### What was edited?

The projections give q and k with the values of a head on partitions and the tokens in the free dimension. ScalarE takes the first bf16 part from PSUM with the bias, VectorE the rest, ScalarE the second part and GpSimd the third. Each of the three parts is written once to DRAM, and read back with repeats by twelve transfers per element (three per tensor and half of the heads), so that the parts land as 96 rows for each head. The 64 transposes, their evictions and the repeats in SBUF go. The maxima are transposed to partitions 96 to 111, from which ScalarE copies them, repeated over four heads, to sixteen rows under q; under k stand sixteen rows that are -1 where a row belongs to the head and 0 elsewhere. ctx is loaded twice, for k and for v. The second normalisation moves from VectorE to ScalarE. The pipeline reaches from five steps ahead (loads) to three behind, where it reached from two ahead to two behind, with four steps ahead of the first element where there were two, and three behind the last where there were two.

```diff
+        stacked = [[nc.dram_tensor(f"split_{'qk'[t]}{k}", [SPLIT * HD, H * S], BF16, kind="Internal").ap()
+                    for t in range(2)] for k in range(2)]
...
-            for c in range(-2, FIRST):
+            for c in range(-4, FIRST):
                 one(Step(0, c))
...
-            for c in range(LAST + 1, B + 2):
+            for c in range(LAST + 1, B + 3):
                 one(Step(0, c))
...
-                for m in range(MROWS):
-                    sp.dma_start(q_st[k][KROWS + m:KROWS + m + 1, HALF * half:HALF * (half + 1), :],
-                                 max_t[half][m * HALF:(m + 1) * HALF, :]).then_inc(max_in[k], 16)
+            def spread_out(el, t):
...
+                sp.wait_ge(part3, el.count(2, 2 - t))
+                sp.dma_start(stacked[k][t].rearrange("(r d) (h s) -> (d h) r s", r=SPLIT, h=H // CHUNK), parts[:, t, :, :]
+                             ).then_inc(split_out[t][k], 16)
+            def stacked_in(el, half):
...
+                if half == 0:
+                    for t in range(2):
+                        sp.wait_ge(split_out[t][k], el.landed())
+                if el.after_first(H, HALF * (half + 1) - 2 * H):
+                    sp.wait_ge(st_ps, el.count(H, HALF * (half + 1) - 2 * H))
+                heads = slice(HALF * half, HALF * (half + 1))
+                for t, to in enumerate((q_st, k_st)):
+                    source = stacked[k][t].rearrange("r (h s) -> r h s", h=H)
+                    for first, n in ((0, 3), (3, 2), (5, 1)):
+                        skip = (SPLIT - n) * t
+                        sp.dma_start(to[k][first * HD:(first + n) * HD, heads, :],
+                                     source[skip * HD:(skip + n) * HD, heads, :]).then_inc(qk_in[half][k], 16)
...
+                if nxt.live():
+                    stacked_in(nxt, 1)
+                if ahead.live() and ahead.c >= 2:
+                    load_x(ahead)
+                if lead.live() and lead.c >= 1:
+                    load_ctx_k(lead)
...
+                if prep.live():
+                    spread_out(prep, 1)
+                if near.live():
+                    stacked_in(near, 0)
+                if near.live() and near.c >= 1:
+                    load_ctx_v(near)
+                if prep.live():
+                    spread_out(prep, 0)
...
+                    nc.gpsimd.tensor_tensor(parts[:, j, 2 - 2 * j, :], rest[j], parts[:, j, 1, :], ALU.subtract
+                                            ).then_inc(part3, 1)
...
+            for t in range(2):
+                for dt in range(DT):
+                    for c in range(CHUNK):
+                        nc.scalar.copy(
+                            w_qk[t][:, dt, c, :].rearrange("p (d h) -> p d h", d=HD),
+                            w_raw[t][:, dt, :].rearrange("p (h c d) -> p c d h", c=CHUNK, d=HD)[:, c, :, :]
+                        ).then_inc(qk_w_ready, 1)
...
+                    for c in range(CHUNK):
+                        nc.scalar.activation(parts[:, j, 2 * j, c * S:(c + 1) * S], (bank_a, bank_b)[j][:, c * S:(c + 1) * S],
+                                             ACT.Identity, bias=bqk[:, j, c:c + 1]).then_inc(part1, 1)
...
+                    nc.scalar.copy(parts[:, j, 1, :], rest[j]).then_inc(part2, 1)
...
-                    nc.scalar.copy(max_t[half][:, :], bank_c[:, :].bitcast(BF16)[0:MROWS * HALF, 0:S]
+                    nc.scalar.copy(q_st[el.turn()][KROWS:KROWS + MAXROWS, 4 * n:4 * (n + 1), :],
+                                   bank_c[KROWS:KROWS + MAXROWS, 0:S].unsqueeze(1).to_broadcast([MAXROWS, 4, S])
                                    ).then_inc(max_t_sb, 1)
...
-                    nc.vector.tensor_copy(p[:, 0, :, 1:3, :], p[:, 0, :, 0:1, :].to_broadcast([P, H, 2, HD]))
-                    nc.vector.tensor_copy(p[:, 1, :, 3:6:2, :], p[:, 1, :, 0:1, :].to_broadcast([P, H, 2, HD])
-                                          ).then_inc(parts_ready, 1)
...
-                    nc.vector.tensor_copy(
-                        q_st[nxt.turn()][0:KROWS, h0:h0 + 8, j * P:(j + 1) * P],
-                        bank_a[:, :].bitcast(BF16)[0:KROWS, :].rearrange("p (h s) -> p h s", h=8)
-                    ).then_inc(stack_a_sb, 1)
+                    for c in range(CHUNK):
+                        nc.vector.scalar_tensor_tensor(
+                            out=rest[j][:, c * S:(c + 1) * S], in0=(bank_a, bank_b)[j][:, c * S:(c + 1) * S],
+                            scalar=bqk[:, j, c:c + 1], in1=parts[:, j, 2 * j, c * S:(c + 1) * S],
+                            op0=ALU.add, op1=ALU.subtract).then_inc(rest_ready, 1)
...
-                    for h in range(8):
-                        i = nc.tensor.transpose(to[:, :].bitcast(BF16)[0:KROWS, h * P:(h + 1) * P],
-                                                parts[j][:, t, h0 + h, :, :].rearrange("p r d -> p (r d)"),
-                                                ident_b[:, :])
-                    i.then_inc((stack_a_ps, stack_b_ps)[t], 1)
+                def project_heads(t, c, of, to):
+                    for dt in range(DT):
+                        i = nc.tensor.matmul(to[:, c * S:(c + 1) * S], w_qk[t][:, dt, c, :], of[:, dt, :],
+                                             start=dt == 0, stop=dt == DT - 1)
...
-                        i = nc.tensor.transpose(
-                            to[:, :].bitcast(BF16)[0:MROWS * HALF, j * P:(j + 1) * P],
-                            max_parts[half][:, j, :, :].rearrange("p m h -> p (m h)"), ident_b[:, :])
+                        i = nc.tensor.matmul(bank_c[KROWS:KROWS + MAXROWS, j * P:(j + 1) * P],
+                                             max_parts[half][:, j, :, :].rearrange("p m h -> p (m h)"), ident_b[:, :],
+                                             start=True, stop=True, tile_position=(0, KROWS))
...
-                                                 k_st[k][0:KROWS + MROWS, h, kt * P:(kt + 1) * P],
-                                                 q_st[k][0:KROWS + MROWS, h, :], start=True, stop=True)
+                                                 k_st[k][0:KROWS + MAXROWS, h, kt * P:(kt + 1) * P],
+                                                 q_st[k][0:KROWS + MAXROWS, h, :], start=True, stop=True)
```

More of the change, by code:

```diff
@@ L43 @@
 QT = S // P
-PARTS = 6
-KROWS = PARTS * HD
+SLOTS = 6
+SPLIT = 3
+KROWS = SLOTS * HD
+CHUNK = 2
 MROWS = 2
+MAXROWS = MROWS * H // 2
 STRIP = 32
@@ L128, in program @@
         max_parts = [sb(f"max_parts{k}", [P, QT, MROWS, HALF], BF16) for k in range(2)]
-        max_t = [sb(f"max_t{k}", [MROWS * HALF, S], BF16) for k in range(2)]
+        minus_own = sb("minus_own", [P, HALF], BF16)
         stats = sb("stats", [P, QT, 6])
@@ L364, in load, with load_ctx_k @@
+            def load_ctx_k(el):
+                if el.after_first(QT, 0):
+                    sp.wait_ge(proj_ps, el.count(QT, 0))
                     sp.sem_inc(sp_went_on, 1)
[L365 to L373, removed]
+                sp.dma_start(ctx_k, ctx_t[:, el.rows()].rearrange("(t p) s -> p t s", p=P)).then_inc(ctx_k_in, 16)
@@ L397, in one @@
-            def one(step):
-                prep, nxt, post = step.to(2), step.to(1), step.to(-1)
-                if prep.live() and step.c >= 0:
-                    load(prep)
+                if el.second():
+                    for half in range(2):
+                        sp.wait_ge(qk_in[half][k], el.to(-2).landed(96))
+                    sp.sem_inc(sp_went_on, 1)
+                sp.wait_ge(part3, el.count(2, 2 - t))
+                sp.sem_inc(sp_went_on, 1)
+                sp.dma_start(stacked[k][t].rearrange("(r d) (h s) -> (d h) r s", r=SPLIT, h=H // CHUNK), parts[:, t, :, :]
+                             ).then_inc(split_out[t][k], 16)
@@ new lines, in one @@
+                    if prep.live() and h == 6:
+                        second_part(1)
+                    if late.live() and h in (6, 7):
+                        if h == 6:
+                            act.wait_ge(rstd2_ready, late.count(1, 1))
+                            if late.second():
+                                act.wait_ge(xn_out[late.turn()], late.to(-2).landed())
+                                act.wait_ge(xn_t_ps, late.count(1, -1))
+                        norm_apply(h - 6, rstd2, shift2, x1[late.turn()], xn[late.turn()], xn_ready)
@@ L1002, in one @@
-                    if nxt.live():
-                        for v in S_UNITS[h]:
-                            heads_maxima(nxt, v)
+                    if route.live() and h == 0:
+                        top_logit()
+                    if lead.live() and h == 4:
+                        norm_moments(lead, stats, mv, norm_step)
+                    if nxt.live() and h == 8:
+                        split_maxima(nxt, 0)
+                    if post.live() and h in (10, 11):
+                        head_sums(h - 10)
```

■ ■ ■ ■ ■

**Task objective:**
Show every line of the listing in which the string "subtract" can be found.

**Output for this task:**
+                    nc.gpsimd.tensor_tensor(parts[:, j, 2 - 2 * j, :], rest[j], parts[:, j, 1, :], ALU.subtract
+                            op0=ALU.add, op1=ALU.subtract).then_inc(rest_ready, 1)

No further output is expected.